EXERCISE.
Extract the lines from the first line of the records below through the line containing "3.97 | +1.1 | +0.8 | none |", inclusive, and reproduce them exactly as written.

(Records from a data source)
Segment Open

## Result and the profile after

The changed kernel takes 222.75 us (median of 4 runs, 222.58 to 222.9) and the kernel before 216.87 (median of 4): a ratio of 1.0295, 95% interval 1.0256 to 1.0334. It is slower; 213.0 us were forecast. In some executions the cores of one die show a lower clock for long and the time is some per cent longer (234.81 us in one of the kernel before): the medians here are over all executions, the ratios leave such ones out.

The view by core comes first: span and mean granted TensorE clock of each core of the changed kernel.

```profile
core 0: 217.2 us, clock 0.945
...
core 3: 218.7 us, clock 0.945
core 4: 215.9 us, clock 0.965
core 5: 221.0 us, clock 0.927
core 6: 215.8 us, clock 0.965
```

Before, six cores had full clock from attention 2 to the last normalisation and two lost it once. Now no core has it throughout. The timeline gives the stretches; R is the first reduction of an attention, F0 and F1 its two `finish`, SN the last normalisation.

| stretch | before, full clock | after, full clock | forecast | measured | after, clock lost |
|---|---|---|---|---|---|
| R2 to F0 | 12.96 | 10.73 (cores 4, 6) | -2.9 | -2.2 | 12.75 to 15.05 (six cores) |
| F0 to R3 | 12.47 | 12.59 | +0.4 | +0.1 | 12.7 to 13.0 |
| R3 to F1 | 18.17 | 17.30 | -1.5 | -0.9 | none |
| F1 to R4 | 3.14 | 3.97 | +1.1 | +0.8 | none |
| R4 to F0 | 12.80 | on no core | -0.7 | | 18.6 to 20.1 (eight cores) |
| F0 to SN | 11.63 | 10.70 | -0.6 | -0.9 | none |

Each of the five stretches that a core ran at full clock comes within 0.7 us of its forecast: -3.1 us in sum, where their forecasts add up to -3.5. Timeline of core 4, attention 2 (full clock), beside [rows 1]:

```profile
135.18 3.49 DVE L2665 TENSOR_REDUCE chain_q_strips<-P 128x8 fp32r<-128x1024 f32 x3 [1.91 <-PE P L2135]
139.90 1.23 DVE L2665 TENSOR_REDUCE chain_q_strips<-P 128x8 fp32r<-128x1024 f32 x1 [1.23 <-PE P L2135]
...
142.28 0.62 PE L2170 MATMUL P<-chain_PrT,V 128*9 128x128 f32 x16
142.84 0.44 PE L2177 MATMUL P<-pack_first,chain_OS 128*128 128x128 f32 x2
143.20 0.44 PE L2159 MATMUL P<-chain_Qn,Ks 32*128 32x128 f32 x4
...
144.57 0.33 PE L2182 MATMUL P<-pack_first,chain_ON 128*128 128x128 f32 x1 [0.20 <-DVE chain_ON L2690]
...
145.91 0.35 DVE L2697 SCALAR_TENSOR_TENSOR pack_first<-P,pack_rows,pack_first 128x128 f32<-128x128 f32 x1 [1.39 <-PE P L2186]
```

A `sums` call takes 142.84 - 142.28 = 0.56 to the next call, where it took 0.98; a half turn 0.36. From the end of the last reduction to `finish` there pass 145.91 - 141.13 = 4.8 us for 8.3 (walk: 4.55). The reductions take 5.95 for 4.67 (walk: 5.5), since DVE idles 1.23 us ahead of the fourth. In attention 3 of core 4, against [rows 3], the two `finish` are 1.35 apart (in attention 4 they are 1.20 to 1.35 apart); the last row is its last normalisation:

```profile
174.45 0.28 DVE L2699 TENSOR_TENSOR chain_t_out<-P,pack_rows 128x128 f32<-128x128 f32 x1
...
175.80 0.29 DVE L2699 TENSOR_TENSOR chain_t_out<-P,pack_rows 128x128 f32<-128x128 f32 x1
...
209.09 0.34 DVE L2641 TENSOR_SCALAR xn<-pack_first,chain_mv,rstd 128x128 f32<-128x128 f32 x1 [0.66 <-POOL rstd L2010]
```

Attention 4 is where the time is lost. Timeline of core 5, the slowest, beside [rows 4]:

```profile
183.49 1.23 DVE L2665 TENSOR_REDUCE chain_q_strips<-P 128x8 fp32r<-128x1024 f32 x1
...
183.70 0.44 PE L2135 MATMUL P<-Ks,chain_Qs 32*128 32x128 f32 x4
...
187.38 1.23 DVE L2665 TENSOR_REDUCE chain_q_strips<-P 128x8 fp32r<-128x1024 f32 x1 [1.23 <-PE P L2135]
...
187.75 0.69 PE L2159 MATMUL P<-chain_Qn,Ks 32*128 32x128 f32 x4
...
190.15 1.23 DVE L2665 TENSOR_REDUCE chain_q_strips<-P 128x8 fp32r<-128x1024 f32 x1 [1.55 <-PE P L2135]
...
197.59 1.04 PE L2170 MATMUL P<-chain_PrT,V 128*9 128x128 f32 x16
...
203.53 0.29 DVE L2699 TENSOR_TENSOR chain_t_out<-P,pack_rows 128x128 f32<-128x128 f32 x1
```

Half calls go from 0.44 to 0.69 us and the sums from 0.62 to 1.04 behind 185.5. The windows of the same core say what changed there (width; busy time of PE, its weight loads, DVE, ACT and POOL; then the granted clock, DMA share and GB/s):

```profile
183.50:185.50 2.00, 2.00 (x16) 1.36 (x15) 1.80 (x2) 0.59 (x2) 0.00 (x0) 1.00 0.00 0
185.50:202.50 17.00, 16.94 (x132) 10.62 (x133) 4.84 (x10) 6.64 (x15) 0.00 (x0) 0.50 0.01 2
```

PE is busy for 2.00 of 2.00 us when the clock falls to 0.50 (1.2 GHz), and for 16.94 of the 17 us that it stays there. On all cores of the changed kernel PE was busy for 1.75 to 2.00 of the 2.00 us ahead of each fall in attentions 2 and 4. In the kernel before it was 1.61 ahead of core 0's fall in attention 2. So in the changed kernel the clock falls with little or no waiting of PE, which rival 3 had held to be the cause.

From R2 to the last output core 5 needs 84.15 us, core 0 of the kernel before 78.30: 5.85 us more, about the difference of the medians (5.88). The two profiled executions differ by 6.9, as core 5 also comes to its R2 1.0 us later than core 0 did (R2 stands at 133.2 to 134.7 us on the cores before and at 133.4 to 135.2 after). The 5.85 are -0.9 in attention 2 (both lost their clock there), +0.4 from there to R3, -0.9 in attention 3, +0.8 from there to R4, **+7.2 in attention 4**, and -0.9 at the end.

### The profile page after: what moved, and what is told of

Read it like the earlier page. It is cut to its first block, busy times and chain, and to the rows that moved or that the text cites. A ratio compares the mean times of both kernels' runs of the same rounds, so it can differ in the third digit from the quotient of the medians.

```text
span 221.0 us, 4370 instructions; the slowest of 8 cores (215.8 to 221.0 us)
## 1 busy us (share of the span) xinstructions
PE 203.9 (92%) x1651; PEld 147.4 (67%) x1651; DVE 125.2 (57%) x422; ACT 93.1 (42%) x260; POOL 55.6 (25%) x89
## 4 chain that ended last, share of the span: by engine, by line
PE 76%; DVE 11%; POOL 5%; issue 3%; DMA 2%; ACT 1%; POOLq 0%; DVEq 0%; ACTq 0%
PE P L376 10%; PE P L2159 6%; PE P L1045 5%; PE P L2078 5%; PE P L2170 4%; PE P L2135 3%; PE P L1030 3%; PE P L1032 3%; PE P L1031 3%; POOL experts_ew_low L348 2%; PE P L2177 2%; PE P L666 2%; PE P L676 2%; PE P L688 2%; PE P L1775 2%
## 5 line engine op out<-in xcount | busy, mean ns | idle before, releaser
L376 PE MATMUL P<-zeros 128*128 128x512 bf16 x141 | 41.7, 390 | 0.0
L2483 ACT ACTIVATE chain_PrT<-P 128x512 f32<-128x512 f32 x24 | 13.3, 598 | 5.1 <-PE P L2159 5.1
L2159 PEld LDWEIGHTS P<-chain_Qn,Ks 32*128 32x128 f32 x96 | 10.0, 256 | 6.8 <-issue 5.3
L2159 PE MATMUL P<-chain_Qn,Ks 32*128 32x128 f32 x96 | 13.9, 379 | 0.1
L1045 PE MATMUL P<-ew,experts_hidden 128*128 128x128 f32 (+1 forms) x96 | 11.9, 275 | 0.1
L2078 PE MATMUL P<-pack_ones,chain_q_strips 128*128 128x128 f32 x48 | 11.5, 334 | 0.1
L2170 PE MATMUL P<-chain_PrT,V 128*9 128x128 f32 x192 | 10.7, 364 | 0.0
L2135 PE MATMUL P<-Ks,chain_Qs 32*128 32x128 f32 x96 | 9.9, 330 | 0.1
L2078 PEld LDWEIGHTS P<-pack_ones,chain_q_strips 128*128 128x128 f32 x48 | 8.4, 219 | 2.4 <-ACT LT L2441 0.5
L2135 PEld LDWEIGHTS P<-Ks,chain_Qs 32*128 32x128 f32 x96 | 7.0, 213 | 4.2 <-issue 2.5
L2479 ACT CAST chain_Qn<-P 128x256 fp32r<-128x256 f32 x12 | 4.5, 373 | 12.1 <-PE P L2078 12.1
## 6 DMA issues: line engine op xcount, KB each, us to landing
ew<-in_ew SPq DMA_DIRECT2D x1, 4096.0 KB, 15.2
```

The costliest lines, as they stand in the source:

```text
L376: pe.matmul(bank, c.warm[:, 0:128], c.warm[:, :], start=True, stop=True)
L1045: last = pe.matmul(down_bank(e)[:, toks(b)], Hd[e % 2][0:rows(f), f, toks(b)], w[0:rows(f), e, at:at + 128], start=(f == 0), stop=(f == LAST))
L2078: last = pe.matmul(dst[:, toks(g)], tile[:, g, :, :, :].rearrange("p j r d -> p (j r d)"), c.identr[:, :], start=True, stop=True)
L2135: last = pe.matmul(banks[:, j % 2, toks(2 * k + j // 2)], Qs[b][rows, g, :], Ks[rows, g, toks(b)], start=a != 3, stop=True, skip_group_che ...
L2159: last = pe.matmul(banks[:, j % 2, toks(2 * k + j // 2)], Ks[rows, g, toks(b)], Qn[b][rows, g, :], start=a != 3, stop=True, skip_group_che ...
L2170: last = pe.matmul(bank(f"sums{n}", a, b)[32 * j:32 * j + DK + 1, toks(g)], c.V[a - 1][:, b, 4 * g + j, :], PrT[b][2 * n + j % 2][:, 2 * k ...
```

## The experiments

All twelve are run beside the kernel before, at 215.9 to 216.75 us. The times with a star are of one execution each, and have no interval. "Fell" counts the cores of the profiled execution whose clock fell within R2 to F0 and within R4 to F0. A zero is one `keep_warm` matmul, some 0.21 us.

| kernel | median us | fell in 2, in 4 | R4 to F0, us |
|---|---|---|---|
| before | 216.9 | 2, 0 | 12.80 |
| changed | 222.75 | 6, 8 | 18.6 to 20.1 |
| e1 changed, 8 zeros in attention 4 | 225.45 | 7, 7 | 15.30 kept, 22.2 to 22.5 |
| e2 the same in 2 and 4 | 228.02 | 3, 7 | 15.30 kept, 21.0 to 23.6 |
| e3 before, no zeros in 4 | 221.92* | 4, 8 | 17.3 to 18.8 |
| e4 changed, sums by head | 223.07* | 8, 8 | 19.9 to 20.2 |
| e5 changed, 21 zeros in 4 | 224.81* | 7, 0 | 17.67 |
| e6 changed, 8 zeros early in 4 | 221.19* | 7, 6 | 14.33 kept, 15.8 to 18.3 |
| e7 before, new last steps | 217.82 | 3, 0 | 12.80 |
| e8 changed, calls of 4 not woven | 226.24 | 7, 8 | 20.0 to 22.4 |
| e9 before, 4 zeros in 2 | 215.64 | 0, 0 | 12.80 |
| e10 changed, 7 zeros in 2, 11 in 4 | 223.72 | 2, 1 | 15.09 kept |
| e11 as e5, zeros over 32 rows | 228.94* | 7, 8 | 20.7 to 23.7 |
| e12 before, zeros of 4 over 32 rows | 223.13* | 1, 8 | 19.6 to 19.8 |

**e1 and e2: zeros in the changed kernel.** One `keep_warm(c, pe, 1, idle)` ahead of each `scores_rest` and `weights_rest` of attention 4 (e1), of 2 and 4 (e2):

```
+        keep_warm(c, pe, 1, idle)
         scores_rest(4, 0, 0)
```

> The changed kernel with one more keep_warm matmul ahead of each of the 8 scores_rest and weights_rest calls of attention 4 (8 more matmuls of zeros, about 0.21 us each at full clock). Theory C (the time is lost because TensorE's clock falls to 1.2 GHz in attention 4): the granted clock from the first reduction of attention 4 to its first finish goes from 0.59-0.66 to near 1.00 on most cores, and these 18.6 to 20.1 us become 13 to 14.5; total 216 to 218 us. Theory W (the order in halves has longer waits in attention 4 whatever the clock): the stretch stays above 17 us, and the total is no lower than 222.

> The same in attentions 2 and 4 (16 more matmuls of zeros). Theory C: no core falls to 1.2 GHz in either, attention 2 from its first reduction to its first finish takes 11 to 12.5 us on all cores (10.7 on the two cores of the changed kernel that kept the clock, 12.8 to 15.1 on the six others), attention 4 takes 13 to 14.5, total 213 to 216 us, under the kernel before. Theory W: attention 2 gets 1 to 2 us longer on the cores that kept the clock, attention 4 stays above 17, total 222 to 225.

Segment Closed

ANSWER FOR THE TASK.
## Result and the profile after

The changed kernel takes 222.75 us (median of 4 runs, 222.58 to 222.9) and the kernel before 216.87 (median of 4): a ratio of 1.0295, 95% interval 1.0256 to 1.0334. It is slower; 213.0 us were forecast. In some executions the cores of one die show a lower clock for long and the time is some per cent longer (234.81 us in one of the kernel before): the medians here are over all executions, the ratios leave such ones out.

The view by core comes first: span and mean granted TensorE clock of each core of the changed kernel.

```profile
core 0: 217.2 us, clock 0.945
...
core 3: 218.7 us, clock 0.945
core 4: 215.9 us, clock 0.965
core 5: 221.0 us, clock 0.927
core 6: 215.8 us, clock 0.965
```

Before, six cores had full clock from attention 2 to the last normalisation and two lost it once. Now no core has it throughout. The timeline gives the stretches; R is the first reduction of an attention, F0 and F1 its two `finish`, SN the last normalisation.

| stretch | before, full clock | after, full clock | forecast | measured | after, clock lost |
|---|---|---|---|---|---|
| R2 to F0 | 12.96 | 10.73 (cores 4, 6) | -2.9 | -2.2 | 12.75 to 15.05 (six cores) |
| F0 to R3 | 12.47 | 12.59 | +0.4 | +0.1 | 12.7 to 13.0 |
| R3 to F1 | 18.17 | 17.30 | -1.5 | -0.9 | none |
| F1 to R4 | 3.14 | 3.97 | +1.1 | +0.8 | none |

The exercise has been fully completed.